ICP 3 - Murarishetti-Shiva-Kumar/Big-Data-Programming GitHub Wiki

Lesson Plan3: Hadoop MapReduce and Hadoop Distributed File System (HDFS)

1. Matrix Multiplication in Map Reduce

1.Create Java project in Eclipse and import the required external Jars from usr/hadoop/lib and from usr/hadoop/client.

2.Then create the necessary class files(Map, Reduce, MatrixMultiplication)

3.Export the project as jar file.

4.For Matrix multiplication we require two matrices as inputs

5.Then execute the jar file using the following command.

Implementation: Matrix Multiplication using Vector addition

1.The order of the matrices are set in the main method as mxn and nxp inside the main method to the configuration.

2.Inside the mapper function the rows of the first matrix and the columns of the second matrix are retrieved, values are passed in a string separated by ",".

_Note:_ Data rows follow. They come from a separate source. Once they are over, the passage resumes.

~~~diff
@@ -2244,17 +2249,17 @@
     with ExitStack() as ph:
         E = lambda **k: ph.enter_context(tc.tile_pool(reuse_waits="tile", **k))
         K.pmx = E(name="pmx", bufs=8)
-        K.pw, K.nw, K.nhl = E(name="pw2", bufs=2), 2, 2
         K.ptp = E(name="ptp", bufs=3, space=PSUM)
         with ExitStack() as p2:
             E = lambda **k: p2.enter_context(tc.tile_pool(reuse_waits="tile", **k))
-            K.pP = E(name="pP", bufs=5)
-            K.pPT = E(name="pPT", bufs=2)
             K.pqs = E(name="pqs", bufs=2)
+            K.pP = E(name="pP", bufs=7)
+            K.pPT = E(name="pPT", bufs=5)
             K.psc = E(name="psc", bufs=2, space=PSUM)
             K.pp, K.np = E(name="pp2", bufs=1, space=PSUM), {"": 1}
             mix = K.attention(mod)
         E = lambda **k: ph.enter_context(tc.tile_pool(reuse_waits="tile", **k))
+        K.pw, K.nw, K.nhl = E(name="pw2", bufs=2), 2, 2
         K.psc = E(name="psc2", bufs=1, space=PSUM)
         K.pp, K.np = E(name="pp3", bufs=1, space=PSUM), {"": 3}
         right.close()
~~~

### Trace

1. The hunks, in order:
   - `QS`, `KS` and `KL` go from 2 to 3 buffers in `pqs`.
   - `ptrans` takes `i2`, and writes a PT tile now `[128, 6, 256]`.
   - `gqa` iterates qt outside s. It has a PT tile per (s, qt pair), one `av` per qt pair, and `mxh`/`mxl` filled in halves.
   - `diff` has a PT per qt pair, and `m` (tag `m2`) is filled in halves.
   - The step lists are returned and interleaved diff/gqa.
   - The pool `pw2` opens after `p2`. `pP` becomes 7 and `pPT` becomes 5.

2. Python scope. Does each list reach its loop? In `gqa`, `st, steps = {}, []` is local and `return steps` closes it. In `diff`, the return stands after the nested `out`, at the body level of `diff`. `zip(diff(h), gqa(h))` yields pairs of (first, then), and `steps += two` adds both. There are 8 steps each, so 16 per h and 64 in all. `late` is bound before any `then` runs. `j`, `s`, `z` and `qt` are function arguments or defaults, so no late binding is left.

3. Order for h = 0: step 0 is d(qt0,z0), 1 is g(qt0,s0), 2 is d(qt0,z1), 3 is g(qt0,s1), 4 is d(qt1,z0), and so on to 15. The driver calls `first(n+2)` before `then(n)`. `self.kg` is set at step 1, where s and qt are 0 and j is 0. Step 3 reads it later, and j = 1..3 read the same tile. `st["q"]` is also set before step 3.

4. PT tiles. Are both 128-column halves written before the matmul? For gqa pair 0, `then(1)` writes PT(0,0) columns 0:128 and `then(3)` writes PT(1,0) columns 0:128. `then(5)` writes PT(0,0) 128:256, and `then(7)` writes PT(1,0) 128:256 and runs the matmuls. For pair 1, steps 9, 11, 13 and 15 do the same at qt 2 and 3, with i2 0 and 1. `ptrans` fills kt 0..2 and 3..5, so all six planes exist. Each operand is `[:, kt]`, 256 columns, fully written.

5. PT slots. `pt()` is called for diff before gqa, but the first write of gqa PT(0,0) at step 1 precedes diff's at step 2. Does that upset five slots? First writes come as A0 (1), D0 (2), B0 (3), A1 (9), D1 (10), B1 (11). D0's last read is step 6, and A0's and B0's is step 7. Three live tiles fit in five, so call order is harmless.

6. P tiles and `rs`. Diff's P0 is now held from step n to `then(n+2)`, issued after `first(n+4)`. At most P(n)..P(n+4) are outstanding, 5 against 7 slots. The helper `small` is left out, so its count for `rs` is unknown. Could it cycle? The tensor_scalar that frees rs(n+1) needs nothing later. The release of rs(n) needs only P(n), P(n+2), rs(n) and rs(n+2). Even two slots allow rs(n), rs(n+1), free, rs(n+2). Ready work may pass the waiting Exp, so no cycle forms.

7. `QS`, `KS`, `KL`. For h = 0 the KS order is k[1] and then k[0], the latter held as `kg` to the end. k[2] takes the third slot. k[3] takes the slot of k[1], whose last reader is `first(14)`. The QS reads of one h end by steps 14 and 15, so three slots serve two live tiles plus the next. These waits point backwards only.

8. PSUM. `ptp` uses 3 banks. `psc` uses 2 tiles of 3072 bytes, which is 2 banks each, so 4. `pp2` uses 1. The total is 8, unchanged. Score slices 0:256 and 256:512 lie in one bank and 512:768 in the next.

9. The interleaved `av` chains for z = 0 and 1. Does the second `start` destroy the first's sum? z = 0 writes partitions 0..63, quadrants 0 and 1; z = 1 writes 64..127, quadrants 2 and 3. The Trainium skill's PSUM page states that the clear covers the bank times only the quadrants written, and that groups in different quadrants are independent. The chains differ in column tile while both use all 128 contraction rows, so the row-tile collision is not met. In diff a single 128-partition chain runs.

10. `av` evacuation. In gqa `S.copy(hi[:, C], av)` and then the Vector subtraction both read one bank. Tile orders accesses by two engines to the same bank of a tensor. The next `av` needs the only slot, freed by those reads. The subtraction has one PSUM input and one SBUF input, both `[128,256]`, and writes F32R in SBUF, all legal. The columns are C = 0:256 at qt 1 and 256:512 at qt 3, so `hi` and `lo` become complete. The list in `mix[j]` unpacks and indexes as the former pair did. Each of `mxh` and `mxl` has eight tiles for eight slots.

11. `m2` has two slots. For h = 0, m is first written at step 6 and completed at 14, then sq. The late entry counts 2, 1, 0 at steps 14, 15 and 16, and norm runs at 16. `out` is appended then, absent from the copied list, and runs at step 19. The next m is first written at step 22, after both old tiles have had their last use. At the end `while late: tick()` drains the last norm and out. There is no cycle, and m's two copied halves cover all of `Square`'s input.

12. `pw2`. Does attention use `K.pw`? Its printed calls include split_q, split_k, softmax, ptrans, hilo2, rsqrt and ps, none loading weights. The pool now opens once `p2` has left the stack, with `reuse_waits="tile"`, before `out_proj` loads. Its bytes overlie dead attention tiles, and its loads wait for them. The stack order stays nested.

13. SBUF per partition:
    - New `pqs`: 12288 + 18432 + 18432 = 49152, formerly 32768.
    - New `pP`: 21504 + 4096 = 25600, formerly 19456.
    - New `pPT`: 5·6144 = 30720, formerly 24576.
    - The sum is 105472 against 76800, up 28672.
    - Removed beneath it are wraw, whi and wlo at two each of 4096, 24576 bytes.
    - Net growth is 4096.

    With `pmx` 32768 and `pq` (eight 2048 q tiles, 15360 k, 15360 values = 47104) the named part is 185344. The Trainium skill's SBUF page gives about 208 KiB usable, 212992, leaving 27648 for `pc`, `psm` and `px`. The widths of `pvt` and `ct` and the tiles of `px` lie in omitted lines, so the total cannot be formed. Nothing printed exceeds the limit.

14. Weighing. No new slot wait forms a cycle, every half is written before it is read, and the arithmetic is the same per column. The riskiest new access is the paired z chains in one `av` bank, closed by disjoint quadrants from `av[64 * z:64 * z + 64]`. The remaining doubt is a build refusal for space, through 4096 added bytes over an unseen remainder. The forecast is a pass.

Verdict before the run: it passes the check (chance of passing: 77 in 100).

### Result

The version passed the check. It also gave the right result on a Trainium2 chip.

3.String starts with M it is an indication that it is from the Matrix M, String starts with N indicates Matrix N and from there the values of the name of the matrix,row,column,value (M,i,j,Mij) for Matrix M and (N,J,K,Njk) for Matrix N are calculated in a row.

4.After getting the values mentioned in the mapper the reducer takes the values and with the help of the starting value(M or N) it will create two hash maps for both the matrices.

5.Then it performs the multiplication operation(Multiplication of row of the first matrix with the column of the second) and stores the values resulting to the positions in the respective i,k values(If a matrix is of the order mxn and another of nxp then the resultant will be of the order mxp).

Bonus Question

Breadth First Search in Graph using Map Reduce

Implementation:

1.In mapper function input from the file is taken then separated by space or tab converting it to string and each character is passed into a string array.

2.It is splitted with respect to the column to make sure to visit every node is completed and the mapping will be done in the pairs of values and nodes.

3.In reducer phase it identifies the key value node and identifies the least distance value for each node, after that node gets completed the distances mapping of that one will be the next path of the next input file.